Known Unknown said...

It's sad to see Garage reduced to lobbing hyperbole from the sidelines than rather engage in a discussion.

Steve Koch said...

The key question is not whether the poor are going to be covered by health insurance (they will be) but how it is done. The less statist approach is to not create a huge government bureaucracy to take over health care (as the dems have done) but to distribute vouchers that can be used to buy health insurance to those who can't afford health care.

The GOP has to realize that income redistribution is inevitable. The key battle is to keep the federal government as small, weak, and inexpensive as possible. Wherever possible, government power should be at the state level rather than the federal level.

Cedarford said...

edutcher said...
As many said, Newt has baggage, but what does it say about the former Governor of MA that he still hasn't renounced the same thing?
==================
A recognition of reality. Left to the states, perhaps 20 or so will have voters elect to put a variant of Romneycare in place. Hopefully with major tweaks to cut costs after even Mass Dems conceeded they put too many bells and whistles in and blocked some of Romney's cost containment proposals.
And the states do need to leverage buying power - like negotiating drug prices down to Canadian or Mexican costs for the same drug, and introduce far more competition between insurers.
Why should Romney apologize for a system voters in many states will go with?
And any good fiscal conservative is against the present system that encourages free riding and forcing taxpayers and insurance rate payers to pick up the tab. So a fiscal conservative, vs. the much less analytical "values conservative" or lala land libertarian - is for the individual mandate.

Seeing Red said...

If we want to get America healthy cut out this processed wheat and whole grain crap.

Jason said...

Don't project your celiac disease on me, you fascist.

The Crack Emcee said...

Oso Negro,

The Democrats are going to get their nominee. Even the NYT is crowing about Romney's "inevitability" today. There is a lot to like for them - either they get Obama part two or another Democrat as president.

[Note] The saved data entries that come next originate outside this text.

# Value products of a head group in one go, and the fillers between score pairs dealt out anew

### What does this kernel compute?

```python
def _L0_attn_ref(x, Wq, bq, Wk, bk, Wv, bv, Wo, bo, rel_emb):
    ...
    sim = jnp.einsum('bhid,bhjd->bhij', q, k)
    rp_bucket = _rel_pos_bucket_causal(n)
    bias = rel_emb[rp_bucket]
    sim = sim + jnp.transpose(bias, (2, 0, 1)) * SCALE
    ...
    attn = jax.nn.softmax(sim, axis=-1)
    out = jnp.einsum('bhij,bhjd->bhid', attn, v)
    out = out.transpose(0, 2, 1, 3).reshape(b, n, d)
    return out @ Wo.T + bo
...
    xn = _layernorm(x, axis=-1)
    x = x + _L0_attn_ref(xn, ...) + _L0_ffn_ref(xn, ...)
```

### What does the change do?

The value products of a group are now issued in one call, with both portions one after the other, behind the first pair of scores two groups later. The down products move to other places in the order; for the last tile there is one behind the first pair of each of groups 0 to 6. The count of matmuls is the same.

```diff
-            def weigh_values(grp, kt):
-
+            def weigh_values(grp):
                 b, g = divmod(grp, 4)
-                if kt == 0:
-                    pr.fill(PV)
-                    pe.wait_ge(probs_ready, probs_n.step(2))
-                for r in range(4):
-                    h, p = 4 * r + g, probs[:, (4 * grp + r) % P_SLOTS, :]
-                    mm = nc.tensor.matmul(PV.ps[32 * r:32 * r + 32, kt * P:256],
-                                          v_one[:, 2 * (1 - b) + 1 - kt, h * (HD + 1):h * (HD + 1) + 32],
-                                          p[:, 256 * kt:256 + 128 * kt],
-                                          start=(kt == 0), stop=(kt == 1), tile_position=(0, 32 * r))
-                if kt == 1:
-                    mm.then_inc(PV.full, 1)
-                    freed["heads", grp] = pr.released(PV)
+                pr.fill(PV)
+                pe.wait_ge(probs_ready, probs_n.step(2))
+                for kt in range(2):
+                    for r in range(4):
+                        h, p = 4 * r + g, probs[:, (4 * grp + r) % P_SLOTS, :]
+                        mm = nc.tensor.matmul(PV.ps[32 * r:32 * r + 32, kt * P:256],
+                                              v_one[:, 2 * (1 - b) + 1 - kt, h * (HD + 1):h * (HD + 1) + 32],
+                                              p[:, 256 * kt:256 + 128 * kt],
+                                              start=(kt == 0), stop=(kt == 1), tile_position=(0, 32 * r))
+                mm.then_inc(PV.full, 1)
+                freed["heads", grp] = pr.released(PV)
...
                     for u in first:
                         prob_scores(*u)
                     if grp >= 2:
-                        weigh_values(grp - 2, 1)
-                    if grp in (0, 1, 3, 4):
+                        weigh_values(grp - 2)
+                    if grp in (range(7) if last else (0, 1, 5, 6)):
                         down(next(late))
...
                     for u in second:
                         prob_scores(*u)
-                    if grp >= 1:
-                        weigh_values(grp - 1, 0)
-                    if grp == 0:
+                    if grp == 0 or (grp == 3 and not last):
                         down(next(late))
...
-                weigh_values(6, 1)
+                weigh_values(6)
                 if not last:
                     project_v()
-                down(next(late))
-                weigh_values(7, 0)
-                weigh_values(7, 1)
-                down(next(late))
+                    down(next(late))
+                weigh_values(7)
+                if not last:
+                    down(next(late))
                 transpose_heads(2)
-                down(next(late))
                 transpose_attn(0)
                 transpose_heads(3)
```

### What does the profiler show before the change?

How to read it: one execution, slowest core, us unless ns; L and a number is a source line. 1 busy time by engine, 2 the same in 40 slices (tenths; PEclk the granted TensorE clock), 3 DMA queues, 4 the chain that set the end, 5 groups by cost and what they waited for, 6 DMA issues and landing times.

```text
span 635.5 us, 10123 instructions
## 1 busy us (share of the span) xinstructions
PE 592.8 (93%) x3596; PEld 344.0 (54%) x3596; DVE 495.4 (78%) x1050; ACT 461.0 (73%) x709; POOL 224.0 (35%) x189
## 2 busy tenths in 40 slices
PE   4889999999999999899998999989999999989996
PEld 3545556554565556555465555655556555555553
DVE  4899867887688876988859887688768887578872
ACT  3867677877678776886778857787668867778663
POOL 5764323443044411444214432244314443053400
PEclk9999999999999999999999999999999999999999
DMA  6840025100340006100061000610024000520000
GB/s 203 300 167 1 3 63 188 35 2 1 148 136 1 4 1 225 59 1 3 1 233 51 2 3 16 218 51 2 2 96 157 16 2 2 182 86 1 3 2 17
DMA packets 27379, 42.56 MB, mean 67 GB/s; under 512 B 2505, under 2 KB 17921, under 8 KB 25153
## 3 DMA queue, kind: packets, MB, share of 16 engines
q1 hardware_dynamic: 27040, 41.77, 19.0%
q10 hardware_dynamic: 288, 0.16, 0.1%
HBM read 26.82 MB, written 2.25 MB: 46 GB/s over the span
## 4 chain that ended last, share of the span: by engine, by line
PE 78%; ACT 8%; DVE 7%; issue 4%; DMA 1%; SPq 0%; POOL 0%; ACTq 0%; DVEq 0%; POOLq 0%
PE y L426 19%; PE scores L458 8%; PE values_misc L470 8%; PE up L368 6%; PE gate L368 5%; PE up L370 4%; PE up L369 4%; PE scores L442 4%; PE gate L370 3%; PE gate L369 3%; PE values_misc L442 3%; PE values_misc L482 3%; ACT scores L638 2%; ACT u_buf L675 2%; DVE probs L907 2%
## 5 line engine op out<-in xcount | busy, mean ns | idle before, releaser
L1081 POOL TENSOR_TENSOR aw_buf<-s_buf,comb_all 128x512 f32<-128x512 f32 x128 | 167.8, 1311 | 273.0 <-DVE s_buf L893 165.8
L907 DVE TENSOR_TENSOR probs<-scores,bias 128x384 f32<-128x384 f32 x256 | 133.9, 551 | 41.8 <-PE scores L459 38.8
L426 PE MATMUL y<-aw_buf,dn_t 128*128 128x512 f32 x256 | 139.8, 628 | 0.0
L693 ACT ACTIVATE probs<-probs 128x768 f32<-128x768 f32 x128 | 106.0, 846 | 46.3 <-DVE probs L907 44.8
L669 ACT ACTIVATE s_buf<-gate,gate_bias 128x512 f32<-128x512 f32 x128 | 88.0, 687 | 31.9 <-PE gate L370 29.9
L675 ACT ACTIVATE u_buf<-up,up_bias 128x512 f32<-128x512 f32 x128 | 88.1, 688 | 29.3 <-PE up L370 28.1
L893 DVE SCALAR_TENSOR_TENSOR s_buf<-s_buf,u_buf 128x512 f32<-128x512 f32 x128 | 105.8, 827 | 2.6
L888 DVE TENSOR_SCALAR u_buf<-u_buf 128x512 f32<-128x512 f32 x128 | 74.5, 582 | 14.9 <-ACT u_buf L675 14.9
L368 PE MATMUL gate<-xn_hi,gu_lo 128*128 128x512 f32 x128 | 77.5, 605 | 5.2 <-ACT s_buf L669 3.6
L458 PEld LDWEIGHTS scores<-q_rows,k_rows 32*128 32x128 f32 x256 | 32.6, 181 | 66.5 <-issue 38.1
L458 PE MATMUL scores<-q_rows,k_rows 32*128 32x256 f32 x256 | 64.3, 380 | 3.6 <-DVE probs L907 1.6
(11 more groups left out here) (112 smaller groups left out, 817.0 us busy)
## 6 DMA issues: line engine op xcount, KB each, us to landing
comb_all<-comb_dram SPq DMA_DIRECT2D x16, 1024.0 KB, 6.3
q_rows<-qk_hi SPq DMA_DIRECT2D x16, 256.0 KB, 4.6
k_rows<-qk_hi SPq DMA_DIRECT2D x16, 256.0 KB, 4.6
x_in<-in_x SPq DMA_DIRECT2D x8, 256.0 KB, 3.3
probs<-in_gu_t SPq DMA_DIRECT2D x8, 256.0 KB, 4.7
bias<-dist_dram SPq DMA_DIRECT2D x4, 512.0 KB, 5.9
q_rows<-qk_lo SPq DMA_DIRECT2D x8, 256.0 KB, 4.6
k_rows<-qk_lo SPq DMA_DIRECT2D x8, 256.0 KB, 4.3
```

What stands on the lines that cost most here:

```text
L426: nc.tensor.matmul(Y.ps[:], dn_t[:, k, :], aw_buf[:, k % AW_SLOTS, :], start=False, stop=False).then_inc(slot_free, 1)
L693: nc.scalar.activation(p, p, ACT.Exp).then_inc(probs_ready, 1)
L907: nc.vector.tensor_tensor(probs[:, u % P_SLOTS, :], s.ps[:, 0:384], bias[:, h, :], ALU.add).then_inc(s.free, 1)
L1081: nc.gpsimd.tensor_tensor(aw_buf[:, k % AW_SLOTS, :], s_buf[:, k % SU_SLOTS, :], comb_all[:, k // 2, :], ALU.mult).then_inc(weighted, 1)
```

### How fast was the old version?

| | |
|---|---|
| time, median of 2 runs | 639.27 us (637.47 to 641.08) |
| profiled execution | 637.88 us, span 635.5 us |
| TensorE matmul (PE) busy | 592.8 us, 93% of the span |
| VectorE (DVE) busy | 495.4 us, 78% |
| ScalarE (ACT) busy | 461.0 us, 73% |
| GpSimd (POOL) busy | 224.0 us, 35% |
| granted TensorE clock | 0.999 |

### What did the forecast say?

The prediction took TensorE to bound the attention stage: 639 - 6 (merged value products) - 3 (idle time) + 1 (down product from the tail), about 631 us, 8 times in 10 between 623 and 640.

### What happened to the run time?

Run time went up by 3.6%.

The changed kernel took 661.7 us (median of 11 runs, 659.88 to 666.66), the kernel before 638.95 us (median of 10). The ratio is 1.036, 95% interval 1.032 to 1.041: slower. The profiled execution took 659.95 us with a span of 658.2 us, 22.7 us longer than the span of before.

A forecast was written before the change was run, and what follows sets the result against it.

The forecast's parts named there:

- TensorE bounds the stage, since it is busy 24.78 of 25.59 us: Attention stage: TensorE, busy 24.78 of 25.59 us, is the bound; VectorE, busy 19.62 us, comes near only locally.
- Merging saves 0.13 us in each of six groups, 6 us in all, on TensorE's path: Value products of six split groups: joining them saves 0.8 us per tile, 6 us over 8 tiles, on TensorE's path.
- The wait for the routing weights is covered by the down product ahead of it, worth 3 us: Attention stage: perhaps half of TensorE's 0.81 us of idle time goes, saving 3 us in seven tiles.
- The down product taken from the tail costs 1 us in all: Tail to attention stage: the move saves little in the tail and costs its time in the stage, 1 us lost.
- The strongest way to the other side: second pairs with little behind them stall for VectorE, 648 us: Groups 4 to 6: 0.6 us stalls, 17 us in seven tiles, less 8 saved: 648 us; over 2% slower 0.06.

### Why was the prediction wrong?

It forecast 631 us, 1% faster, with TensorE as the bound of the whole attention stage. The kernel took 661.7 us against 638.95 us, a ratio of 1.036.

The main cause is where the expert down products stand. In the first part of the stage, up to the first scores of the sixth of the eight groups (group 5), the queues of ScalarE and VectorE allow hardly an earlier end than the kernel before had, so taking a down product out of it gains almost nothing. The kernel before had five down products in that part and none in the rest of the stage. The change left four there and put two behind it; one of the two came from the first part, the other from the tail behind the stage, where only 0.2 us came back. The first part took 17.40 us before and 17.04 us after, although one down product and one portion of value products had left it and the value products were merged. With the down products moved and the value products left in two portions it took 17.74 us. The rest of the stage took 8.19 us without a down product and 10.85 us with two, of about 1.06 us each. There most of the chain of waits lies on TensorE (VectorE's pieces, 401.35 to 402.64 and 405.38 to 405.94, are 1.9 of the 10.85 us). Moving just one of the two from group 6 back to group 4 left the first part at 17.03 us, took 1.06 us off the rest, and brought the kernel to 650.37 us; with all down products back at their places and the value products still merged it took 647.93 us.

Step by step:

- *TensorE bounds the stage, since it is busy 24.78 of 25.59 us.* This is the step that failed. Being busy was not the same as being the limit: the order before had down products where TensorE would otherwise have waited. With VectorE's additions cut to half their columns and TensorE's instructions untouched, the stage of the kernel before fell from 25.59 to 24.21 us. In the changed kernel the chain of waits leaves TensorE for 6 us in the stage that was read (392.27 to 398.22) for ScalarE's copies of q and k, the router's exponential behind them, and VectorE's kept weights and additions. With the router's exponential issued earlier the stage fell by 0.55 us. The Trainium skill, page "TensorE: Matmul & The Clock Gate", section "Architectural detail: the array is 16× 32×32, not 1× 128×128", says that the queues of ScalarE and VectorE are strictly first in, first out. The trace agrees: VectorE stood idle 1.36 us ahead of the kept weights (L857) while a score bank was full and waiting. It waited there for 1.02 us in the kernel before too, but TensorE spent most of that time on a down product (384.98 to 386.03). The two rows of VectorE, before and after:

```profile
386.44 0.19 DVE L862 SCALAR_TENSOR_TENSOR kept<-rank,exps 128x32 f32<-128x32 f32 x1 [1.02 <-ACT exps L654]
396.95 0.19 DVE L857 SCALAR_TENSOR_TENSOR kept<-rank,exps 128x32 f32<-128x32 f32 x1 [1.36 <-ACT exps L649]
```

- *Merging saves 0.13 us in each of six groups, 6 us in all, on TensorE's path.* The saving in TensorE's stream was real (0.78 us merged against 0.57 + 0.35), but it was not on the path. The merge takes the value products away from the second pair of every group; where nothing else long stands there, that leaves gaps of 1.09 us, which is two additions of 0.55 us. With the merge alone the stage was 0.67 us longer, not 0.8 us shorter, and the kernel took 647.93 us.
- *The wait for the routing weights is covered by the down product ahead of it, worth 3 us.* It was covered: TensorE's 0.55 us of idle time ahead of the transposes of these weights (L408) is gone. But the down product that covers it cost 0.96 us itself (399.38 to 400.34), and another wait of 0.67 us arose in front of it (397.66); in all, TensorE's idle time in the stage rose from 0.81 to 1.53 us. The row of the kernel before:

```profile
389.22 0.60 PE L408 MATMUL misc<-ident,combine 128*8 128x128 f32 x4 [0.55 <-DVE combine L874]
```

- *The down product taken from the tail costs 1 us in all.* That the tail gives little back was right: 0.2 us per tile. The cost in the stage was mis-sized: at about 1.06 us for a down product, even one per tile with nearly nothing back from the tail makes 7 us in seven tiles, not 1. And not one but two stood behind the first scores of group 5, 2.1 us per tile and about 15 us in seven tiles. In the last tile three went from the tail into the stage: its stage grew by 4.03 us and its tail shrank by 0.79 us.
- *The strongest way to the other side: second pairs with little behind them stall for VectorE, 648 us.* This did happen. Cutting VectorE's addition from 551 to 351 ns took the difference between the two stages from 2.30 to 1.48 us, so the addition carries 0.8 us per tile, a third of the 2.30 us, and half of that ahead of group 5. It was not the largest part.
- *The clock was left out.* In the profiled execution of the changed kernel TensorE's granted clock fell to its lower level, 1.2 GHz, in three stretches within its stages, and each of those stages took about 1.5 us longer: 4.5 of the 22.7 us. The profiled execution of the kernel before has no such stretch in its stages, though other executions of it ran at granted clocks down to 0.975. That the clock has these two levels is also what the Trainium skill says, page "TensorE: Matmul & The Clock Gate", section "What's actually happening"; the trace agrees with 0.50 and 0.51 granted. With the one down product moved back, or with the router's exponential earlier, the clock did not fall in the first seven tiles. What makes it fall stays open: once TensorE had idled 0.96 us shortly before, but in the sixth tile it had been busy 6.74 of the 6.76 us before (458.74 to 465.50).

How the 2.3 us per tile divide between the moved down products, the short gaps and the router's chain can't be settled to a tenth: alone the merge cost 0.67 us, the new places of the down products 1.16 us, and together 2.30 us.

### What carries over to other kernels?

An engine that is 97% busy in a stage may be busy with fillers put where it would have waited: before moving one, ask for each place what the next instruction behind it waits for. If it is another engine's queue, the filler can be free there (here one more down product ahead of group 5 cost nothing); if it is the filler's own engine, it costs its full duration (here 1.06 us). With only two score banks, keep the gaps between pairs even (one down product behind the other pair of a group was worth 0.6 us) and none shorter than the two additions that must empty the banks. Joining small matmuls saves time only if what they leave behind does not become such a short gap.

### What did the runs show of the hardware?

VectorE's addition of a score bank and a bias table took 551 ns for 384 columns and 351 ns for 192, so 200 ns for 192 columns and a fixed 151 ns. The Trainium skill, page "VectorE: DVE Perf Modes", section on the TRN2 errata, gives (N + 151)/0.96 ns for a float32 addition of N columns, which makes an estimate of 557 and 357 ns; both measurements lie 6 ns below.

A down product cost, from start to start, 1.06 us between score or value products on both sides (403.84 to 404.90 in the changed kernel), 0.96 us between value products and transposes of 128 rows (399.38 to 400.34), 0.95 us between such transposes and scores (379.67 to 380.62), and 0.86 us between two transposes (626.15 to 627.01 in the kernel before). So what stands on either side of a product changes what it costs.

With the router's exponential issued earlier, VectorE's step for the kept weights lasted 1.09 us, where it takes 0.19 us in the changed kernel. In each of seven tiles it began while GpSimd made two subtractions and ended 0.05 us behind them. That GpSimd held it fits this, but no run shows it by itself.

There's more than one issue in this election,...

Seeing Red said...

Don't project your celiac disease on me, you fascist.

I don't have it, have you ever looked at the heart scan blog?

I just love bread & sweets, tho.

Robert Cook said...

"Then why do so many Brits who can afford to, come here for treatment?"

How many is "so many?"

That aside, no one denies that we have excellent doctors and medical facilities here...for those "who can afford to." The problem is that many Americans can't afford it, and as health care costs continue to increase,including, of course, the cost of insurance--and as unemployment increases, (and as more of those who are employed are made "independent contractors" or become temporary hires who receive no employer provided group health insurance--more and more Americans will be unable to afford the excellent health care available to the most affluent.

But that's okay...let the rabble die, and the gene pool will be improved.